As segregation fell, the invisible chains tightened. Ibriym were invited into the schools of their oppressors, taught to memorize European history, worship in Christian churches, and celebrate holidays foreign to their ancestors. Hebrew names were mocked. Torah customs were forbidden. Instead, they were handed crosses, flags, and secular dreams. The price of integration was assimilation — and the cost was their Qodash identity.
Blackness became a political category, not a spiritual one. Christianity remained the dominant lens through which they viewed the world — a religion inherited from the very captors who baptized their ancestors into silence. Who told you that was your faith? the Ruach whispered. Who told you Easter was yours? This spiritual confusion, cloaked in civil progress, deepened the exile. No doubt remains: the Civil Rights movement, while noble in resistance, never led Yashar’al back to YaHU’aH.

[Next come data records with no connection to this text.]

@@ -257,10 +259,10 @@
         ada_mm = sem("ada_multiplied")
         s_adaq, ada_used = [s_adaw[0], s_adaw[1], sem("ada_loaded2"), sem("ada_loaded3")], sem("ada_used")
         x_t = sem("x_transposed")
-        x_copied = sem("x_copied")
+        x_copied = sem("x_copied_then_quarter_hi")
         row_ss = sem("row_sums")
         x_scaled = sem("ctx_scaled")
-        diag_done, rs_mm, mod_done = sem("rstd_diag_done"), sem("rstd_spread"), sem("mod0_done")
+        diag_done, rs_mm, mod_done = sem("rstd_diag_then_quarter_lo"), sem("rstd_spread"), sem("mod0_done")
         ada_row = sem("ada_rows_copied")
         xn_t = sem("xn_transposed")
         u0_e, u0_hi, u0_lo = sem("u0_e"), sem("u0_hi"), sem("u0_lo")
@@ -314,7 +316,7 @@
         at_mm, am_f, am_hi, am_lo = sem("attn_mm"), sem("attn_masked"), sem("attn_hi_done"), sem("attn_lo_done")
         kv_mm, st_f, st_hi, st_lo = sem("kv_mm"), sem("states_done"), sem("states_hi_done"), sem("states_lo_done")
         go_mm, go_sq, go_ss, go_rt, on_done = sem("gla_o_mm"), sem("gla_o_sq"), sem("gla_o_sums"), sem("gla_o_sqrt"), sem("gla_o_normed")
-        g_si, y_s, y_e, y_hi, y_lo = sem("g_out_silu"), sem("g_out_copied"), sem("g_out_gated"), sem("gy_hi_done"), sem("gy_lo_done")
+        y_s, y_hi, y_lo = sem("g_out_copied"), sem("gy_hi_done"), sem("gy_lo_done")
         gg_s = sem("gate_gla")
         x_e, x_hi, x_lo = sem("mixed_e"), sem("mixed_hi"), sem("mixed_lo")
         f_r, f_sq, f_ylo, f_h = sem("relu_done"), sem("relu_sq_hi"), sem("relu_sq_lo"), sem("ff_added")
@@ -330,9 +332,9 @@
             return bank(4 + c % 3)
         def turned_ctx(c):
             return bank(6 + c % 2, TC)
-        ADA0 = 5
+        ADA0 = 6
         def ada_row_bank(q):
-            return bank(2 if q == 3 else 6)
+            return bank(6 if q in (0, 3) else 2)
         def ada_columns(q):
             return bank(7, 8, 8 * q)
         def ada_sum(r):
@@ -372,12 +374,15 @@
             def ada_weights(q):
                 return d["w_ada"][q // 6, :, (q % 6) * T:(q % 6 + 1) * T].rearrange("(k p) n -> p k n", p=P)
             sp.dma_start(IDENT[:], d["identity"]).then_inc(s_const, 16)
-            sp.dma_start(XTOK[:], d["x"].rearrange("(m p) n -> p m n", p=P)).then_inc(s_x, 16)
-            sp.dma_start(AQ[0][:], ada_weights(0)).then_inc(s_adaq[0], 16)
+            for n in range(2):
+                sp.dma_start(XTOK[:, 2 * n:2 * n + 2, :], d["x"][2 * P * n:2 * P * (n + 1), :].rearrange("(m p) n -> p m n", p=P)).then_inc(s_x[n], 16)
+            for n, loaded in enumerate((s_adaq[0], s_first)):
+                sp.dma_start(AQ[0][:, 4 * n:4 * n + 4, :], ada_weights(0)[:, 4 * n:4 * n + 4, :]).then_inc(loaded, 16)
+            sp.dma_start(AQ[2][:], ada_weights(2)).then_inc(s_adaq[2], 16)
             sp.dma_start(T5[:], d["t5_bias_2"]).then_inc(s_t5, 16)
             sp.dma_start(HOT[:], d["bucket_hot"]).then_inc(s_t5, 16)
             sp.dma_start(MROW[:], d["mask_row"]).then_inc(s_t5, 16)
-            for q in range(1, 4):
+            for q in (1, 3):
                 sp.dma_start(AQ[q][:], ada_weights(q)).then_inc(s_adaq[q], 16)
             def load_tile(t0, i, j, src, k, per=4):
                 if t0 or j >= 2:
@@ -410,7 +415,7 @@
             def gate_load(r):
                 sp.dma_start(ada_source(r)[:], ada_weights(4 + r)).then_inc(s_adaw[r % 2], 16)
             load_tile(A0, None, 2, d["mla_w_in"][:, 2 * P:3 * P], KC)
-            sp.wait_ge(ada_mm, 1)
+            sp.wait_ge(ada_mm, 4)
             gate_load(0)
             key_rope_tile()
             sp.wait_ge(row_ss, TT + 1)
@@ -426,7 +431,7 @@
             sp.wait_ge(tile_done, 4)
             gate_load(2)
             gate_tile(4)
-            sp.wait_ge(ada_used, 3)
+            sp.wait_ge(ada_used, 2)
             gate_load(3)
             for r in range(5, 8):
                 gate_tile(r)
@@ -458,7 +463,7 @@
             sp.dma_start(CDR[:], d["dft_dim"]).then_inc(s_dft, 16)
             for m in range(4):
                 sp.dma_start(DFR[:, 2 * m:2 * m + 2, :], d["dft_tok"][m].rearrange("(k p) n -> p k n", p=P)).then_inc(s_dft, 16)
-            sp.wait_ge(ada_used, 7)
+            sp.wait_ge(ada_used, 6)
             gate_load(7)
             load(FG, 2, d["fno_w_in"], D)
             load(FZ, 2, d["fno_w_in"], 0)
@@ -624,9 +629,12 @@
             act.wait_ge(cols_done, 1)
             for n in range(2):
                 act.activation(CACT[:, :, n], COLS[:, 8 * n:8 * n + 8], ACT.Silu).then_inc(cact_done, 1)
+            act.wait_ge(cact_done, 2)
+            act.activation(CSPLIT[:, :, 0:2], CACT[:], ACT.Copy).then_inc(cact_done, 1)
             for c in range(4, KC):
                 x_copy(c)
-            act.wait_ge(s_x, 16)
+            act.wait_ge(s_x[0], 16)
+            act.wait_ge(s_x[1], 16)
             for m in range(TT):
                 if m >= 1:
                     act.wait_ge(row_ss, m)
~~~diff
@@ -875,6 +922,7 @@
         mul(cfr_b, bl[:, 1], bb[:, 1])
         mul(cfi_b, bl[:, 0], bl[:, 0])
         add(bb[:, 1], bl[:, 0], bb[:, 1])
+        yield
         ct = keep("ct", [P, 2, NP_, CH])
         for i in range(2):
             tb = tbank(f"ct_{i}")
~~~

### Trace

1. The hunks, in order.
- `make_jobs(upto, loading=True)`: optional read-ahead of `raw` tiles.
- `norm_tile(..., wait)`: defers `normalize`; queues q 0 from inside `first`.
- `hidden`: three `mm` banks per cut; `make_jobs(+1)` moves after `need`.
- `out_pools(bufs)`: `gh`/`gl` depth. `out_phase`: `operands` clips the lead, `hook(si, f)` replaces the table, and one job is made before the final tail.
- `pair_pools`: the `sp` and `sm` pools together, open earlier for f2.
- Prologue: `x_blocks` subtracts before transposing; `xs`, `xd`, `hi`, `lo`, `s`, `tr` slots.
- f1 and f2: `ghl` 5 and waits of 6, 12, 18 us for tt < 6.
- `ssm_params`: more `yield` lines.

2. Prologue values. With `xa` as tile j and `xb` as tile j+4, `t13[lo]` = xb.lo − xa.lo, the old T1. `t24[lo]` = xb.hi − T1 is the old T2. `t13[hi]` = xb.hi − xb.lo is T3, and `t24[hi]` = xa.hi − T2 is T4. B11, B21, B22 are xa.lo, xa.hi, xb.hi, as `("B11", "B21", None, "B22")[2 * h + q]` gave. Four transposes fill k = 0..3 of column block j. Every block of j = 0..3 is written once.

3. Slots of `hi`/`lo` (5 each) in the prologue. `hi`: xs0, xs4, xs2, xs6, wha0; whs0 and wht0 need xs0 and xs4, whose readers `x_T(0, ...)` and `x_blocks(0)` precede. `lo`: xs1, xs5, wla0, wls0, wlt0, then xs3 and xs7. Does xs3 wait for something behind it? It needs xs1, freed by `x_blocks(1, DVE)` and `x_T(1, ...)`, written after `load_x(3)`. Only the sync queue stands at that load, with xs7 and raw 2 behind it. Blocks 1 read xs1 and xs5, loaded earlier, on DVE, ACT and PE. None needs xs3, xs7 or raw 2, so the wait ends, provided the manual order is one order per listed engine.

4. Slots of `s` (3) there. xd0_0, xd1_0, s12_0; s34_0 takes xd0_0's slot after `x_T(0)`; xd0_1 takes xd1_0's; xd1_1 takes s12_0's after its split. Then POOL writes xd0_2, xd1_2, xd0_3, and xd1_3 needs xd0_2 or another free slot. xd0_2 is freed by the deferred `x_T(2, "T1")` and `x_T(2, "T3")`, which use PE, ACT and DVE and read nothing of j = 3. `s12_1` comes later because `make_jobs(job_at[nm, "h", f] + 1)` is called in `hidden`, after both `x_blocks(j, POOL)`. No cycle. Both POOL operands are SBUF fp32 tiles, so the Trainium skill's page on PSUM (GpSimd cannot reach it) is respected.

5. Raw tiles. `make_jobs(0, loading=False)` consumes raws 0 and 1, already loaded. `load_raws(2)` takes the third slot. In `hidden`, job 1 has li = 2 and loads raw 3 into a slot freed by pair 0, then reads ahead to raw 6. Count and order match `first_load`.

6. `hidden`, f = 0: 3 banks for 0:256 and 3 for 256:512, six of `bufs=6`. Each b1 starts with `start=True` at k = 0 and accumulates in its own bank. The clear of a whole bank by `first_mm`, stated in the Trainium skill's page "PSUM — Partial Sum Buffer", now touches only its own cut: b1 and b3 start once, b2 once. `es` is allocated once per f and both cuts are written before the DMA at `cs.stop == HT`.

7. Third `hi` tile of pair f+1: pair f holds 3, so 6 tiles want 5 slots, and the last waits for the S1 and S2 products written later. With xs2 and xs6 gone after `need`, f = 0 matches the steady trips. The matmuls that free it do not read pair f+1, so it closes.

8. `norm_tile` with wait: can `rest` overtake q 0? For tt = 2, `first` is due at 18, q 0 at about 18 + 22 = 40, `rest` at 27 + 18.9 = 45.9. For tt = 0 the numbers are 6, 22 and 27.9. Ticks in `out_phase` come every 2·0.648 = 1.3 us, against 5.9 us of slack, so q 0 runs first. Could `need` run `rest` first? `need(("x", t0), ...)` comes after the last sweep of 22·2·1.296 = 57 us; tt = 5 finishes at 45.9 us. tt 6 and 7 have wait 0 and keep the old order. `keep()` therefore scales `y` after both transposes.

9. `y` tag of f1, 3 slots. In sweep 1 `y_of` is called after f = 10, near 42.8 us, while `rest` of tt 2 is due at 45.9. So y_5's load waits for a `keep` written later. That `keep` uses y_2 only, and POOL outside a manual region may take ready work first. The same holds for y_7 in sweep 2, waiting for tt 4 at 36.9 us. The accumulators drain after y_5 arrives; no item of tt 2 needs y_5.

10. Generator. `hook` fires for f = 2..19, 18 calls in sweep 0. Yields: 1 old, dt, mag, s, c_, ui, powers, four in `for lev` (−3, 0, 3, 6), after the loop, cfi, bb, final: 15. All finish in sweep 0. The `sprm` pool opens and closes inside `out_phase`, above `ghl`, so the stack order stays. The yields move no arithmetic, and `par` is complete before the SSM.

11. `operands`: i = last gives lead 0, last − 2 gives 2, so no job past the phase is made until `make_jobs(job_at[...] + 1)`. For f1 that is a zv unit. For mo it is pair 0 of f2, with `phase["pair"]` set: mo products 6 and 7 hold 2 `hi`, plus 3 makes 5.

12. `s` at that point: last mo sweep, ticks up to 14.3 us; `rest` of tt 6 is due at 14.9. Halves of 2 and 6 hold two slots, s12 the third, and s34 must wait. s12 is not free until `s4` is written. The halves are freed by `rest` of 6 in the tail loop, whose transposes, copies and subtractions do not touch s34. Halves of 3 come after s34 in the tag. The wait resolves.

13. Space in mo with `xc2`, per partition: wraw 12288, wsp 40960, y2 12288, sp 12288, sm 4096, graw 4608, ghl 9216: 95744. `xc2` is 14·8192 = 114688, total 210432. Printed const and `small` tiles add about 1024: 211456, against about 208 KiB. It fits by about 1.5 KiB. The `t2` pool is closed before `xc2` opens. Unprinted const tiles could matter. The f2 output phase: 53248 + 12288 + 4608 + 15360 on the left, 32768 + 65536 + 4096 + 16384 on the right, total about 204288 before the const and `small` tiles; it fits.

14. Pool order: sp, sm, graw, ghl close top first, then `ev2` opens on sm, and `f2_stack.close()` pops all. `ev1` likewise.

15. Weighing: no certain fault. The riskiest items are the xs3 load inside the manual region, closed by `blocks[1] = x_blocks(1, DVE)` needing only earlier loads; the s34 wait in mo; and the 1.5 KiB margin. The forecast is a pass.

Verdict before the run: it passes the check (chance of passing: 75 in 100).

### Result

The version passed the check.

After 400 years of servitude, war, protests, and movements, the Ibriym still wear names not given by YaHU’aH. They are called Black. African American. Minority. Christian. None of these names appear in the covenant. None of them carry the weight of tribal heritage or prophetic destiny. These are names given by Rome’s offspring — labels to categorize, not restore.
Meanwhile, the world points to another people as “Jews,” as “Israel,” as the chosen. But the Ruach is speaking again. You are not what they call you. You are who I named you. From the streets of Harlem to the townships of South Africa, from the mountains of Jamaica to the alleys of Detroit, the remnant is stirring. No doubt exists: the Civil Rights era did not free Yashar’al. It marked the beginning of their awakening.